The Data Lake is both a system and repository for the processing and storage of data from Data Providers. This data is stored in its natural or raw format, it may include structured data, semi-structured data, unstructured data or binary data. Research Teams use this data to support there research goals.

What's New

Check out the newest features and enhancements we've just released.

v1.3.0 (2022-07-13)

  • Updated glue jobs by splitting single job into 3

  • Updated logic for allSubDivs ingest to match stored procedure on RSIS

What's Next

Here are the features and enhancements we're working on... or at least we're thinking about working on them. 

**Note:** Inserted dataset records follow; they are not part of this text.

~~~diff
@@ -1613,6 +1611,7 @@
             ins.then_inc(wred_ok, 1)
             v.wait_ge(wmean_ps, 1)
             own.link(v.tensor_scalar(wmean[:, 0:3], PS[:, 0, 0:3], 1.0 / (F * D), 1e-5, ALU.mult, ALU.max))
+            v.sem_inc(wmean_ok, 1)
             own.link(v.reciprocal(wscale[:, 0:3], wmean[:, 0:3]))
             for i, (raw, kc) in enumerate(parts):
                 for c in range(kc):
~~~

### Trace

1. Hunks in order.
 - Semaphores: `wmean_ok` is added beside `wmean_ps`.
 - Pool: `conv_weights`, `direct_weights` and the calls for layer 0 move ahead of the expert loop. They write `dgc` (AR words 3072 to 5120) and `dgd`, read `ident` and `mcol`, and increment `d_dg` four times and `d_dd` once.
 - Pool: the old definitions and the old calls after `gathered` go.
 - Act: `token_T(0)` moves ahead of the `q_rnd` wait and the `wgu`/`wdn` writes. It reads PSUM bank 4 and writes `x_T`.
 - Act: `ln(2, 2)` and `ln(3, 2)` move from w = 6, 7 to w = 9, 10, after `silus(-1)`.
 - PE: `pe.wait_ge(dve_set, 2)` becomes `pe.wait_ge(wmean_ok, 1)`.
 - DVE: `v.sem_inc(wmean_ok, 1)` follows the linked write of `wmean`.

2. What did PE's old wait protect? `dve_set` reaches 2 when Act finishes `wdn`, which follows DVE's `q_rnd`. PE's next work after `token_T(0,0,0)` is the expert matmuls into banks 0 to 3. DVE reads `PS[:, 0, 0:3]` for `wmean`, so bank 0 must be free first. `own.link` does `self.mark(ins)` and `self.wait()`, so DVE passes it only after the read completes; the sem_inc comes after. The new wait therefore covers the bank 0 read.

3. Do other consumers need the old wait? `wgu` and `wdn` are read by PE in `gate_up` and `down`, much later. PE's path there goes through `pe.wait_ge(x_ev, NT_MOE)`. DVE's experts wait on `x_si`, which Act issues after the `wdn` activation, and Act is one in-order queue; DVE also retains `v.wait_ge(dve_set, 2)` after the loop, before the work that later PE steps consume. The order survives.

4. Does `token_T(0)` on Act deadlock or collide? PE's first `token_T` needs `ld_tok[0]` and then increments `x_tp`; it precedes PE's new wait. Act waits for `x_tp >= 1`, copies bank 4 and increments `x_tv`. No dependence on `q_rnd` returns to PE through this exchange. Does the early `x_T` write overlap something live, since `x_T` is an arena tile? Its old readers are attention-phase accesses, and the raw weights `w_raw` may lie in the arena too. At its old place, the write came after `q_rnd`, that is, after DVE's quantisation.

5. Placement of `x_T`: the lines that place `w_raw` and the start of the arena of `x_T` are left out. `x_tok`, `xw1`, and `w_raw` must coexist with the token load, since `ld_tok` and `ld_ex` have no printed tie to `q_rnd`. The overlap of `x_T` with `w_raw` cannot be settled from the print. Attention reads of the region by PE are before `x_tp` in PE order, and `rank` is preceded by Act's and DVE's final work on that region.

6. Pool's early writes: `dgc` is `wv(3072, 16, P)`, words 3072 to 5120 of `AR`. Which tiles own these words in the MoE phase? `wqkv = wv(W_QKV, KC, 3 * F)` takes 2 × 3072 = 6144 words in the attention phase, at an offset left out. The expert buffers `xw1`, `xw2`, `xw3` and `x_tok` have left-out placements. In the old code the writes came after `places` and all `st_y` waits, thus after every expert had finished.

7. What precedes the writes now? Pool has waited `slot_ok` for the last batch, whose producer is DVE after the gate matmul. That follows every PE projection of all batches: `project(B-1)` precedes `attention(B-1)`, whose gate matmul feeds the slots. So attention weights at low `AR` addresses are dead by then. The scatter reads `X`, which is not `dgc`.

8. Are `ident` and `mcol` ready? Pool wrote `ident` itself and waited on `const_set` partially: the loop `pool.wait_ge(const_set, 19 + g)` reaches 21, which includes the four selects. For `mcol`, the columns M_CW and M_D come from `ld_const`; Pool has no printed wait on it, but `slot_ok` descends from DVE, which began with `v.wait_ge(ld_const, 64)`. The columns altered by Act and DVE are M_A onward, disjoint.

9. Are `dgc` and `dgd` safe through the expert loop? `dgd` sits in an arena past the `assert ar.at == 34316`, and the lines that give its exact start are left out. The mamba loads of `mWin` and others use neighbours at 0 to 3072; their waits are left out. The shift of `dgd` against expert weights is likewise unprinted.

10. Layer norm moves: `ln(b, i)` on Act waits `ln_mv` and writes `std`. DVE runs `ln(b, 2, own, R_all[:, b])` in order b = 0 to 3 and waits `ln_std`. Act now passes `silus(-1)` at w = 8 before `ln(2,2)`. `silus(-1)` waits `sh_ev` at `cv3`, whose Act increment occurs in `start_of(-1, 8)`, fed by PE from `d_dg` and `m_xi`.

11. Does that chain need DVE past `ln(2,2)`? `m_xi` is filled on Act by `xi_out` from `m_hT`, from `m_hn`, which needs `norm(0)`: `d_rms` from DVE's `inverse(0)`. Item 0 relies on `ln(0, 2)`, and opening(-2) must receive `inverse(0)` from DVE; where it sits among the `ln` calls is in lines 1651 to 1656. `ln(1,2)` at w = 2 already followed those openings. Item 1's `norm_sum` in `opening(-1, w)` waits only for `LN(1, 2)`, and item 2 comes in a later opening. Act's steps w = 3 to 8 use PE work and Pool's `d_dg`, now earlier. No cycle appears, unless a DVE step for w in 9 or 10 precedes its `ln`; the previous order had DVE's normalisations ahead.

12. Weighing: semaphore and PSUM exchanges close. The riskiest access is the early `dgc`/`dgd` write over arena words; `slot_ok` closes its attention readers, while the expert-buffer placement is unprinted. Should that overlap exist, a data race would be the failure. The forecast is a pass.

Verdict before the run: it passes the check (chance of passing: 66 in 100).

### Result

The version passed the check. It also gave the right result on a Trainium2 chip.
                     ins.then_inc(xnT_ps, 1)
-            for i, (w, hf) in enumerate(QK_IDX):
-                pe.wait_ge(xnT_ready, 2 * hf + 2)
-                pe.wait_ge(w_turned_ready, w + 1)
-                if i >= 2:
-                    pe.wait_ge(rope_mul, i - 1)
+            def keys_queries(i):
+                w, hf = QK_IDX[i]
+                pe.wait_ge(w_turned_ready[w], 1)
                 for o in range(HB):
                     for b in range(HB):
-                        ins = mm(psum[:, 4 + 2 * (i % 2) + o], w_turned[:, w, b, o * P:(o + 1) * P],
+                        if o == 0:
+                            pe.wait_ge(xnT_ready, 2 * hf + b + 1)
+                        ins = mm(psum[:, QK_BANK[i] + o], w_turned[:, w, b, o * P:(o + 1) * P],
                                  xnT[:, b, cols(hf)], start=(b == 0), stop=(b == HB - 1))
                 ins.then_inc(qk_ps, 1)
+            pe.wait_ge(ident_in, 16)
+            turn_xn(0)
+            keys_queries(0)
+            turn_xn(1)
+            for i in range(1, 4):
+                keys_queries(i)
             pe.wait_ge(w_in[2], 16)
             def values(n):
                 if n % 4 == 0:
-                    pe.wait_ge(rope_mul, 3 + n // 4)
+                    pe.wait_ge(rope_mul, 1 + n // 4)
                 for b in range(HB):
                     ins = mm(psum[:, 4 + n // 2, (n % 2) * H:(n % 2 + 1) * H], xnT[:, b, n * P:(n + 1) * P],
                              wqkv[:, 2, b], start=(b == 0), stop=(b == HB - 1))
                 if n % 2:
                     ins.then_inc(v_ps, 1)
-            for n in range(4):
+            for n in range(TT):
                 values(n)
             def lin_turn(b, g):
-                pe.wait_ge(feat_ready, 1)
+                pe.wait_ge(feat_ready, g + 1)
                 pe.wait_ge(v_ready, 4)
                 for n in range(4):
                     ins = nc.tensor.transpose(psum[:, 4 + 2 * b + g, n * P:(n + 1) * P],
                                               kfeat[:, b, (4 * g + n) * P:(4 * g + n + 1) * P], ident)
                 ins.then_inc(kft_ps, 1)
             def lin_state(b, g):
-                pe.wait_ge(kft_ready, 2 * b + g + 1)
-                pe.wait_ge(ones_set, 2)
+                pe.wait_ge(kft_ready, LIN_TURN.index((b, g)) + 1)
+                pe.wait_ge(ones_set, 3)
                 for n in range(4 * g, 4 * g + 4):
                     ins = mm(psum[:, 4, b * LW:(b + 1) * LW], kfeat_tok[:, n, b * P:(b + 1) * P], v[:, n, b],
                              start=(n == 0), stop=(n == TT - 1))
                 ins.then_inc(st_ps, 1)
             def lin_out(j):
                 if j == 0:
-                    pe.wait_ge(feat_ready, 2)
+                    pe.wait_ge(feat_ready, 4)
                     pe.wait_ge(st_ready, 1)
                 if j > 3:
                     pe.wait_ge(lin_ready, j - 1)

  • We want you to have a list of all available documentation, wiki pages, Word documents, PDF, etc.

What's Not New

v1.2.2 (2022-03-29)

  • Bugfix: removed tranformation_ctx from glue job; railroad and failureformdata failed to load

v1.2.1 (2022-02-04)

  • AWS Glue being used to ingest RSIS files for FRA-ARDS

  • Created the following resources

    • jdbc connection to rsis server

    • Glue crawler to crawl rsis database and create rsis data catalog

    • Glue rsis database/catalog

    • glue job for ingest from rsis

    • scheduled based trigger for job

    • IAM role for running glue jobs/crawlers

v1.2.0 (2022-01-05)

  • Features

    • tar and tar.gz files are now decompressed and extracted during copy to standardized data bucket

  • Refactor

    • raw-data_to_standardized-data Lambda code is easier to follow

    • improved testing scripts/data

v1.1.0 (2021-11-24)

  • Refactor

    • Terraform now uses modules

    • Improved script build_lambda_deployment_packages.py

  • Add OSS4ITS Kinesis Data Firehose

v1.0.3 (2021-06-30)

  • BugFixes

    • Solved bug that caused gzip extraction to produce empty files.

v1.0.2 (2021-05-27)

  • Features

    • You can now be notified when any new or updated documentation is added to the data lake (markdown and non-markdown)

    • You can now read a wiki page listing all non-markdown documentation in S3

v1.0.1 (2021-05-20)

  • Features

    • You can now be notified when new or updated documentation is added to the data lake

    • The Support Team will now be notified when objects in the drop-zone buckets are more than 24 hours old

    • Developers can now deploy the Data Lake Pipeline by running a single script deploy.py

  • Component Upgrades

    • Terraform: 0.12 0.15

    • AWS Provider: 2.0 3.39

v1.0.0 (2021-04-28)

  • Greenfield Data Lake Pipeline

  • Data Providers can push, or the SDC can pull objects to drop-zone buckets

  • Objects are moved from drop-zones to raw-data

    • Date prefix is added (/2021/04/28/data.txt)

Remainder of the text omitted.